US Job Growth 2026: The Uneven Map That’s Reshaping Where (and How) We Invest
We’ve all felt it… that quiet unease when the national headlines say “economy stable” but your local news, your friends’ job situations, and even your own portfolio signals tell a different story.
As someone who’s watched markets through multiple cycles, I can tell you the February 2026 BLS state payroll data isn’t just another dry report. It’s a crystal-clear snapshot of exactly where opportunity is concentrating, and where risks are quietly building.
Only 23 states posted year-over-year non-farm payroll gains in February 2026. That’s down from 25 the month before and a sharp drop from the 45 states that were growing this time last year. The national annual growth rate? A paper-thin +0.1%.
Yet beneath those numbers, a very different story is unfolding depending on where you live, work, and invest.

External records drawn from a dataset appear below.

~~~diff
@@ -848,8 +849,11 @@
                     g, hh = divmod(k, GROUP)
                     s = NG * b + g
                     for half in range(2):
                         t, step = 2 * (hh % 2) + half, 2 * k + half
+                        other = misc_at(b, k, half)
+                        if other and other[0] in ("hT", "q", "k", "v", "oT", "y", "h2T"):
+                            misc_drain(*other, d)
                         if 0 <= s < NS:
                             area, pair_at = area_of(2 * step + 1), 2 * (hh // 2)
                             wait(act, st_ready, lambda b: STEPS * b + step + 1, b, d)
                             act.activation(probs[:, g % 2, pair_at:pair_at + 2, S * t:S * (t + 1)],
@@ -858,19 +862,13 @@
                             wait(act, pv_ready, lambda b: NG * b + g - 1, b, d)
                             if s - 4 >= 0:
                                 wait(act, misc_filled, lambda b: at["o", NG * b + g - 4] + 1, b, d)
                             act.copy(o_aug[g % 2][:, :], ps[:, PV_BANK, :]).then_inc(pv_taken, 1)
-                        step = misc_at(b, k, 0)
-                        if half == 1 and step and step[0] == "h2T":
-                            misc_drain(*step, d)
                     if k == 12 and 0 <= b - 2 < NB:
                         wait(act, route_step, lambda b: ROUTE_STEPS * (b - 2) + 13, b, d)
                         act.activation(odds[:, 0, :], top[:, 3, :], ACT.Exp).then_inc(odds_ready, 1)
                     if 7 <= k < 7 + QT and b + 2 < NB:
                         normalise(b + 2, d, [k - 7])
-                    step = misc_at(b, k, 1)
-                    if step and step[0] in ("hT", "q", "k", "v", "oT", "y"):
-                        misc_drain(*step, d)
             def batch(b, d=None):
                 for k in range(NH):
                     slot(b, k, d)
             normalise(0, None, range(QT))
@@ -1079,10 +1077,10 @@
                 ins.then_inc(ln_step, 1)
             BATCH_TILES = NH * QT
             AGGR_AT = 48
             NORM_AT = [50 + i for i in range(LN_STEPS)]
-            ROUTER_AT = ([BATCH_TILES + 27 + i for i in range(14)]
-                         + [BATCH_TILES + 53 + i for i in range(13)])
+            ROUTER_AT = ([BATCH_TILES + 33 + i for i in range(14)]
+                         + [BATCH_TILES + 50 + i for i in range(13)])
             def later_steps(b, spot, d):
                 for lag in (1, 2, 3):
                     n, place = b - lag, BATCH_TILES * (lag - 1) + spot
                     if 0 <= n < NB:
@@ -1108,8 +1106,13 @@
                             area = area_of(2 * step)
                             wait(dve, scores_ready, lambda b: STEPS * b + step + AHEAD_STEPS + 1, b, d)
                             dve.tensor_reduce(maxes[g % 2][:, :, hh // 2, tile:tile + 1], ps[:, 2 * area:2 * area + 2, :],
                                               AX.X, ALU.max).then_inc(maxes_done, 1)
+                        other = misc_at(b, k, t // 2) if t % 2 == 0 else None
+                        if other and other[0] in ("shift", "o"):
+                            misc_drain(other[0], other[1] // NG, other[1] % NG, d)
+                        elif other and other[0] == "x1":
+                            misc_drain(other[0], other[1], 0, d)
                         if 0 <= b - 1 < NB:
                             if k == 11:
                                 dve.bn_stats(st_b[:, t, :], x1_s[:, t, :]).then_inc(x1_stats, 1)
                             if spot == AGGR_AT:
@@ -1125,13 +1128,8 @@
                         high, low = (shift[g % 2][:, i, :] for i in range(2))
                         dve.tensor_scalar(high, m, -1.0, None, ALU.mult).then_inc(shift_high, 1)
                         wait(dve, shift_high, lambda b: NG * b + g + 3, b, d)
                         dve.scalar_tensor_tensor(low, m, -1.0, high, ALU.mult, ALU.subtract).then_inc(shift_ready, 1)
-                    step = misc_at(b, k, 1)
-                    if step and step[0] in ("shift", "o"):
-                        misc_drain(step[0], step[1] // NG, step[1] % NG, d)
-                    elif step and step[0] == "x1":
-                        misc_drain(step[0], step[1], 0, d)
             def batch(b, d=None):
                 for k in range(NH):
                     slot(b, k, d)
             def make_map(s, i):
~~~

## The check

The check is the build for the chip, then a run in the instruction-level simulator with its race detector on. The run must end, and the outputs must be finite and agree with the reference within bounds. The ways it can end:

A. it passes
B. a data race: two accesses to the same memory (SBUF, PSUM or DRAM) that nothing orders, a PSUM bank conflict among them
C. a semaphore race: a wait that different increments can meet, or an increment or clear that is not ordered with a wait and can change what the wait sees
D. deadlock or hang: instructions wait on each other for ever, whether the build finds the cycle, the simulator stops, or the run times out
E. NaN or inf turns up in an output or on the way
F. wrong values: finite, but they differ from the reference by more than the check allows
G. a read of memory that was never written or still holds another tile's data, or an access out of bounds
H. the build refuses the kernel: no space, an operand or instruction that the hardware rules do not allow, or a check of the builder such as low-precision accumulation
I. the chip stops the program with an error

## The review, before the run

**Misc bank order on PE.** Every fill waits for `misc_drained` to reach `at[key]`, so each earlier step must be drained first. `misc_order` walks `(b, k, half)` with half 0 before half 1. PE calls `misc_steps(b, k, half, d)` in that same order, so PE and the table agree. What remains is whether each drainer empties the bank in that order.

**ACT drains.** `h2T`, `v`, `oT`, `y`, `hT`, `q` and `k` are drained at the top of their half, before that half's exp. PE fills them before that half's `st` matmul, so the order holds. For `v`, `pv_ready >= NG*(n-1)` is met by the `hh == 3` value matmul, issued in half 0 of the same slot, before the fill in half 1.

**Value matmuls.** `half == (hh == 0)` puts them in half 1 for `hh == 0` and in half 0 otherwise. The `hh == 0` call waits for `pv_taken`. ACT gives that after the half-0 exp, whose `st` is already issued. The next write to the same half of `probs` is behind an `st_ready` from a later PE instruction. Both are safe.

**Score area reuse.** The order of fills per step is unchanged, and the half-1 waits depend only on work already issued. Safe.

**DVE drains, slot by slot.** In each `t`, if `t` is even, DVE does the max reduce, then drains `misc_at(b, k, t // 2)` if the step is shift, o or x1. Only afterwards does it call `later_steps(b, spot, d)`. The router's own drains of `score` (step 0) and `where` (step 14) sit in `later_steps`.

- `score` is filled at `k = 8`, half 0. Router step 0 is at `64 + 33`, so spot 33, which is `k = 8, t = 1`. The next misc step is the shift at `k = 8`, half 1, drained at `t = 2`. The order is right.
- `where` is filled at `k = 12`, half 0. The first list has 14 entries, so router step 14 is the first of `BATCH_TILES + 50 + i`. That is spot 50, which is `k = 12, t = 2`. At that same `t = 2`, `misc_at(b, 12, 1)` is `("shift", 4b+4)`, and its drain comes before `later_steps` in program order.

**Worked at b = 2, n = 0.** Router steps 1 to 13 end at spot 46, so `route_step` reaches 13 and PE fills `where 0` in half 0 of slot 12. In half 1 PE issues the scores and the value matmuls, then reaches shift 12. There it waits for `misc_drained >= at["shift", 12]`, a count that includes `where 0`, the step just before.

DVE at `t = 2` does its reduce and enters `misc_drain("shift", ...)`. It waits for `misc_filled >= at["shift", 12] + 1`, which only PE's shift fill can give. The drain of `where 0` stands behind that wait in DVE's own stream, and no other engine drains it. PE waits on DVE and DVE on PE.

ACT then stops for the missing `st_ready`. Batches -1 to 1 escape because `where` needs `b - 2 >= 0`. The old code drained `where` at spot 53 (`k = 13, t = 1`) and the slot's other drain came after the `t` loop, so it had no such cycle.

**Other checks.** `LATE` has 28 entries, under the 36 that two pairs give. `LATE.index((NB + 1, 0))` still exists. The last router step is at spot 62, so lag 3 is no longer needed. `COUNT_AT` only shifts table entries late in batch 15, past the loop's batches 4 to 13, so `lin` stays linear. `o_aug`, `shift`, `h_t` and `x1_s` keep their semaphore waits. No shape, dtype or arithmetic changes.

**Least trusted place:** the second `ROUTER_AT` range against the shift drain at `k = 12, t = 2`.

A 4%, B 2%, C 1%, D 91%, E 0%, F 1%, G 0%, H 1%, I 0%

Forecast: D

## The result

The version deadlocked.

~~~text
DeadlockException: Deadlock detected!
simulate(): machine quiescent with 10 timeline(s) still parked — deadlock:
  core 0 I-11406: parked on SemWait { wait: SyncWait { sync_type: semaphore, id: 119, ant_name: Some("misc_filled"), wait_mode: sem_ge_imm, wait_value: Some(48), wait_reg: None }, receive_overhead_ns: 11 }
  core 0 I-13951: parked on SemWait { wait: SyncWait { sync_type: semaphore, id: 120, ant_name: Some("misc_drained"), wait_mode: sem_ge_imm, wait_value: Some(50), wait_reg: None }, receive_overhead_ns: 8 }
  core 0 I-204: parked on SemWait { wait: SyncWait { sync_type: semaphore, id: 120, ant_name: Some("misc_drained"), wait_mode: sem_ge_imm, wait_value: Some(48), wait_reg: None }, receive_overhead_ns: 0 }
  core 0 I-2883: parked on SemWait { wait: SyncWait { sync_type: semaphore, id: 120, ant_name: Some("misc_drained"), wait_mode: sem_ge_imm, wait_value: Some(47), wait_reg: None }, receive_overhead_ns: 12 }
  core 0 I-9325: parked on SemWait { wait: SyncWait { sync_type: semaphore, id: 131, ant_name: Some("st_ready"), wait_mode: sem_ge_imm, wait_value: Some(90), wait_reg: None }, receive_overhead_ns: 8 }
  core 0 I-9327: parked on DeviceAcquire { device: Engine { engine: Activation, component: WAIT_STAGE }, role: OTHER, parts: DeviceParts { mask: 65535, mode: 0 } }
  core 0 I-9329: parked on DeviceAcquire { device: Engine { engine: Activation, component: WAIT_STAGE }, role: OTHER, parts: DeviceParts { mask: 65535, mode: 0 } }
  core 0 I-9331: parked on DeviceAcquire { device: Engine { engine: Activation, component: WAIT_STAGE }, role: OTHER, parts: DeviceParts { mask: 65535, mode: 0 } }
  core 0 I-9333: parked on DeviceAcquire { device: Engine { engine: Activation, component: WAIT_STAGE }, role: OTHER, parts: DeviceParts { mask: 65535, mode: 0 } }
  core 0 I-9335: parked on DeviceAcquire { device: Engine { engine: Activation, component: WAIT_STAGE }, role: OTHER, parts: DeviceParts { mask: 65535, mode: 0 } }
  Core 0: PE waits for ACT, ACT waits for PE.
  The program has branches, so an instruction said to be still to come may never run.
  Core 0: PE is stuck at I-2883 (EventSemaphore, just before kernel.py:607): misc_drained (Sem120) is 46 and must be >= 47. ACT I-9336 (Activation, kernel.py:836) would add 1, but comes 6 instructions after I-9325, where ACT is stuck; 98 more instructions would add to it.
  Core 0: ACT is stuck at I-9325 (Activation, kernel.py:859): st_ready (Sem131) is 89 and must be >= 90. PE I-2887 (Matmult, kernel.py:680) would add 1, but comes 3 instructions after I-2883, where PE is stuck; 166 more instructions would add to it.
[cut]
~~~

South and Mountain West Are Pulling Ahead
Population growth leaders are turning into job-growth leaders, exactly as we’ve seen in past migration waves.
Nevada led the nation with a blistering 2.2% annual job gain, more than double the next closest states.
South Carolina and Utah both posted 0.8% growth.
North Carolina, Arkansas, and even California each added 0.7%.
What’s driving it? Domestic migration + targeted industry strength.
Nevada wasn’t just lucky; it was one of only seven states that actually added manufacturing jobs (+1.3%). Battery plants, EV production ramp-ups, aerospace, and defense work are fueling real payroll gains. Add in education & health services exploding at nearly 5%, and you’ve got a state where multiple sectors are firing on all cylinders.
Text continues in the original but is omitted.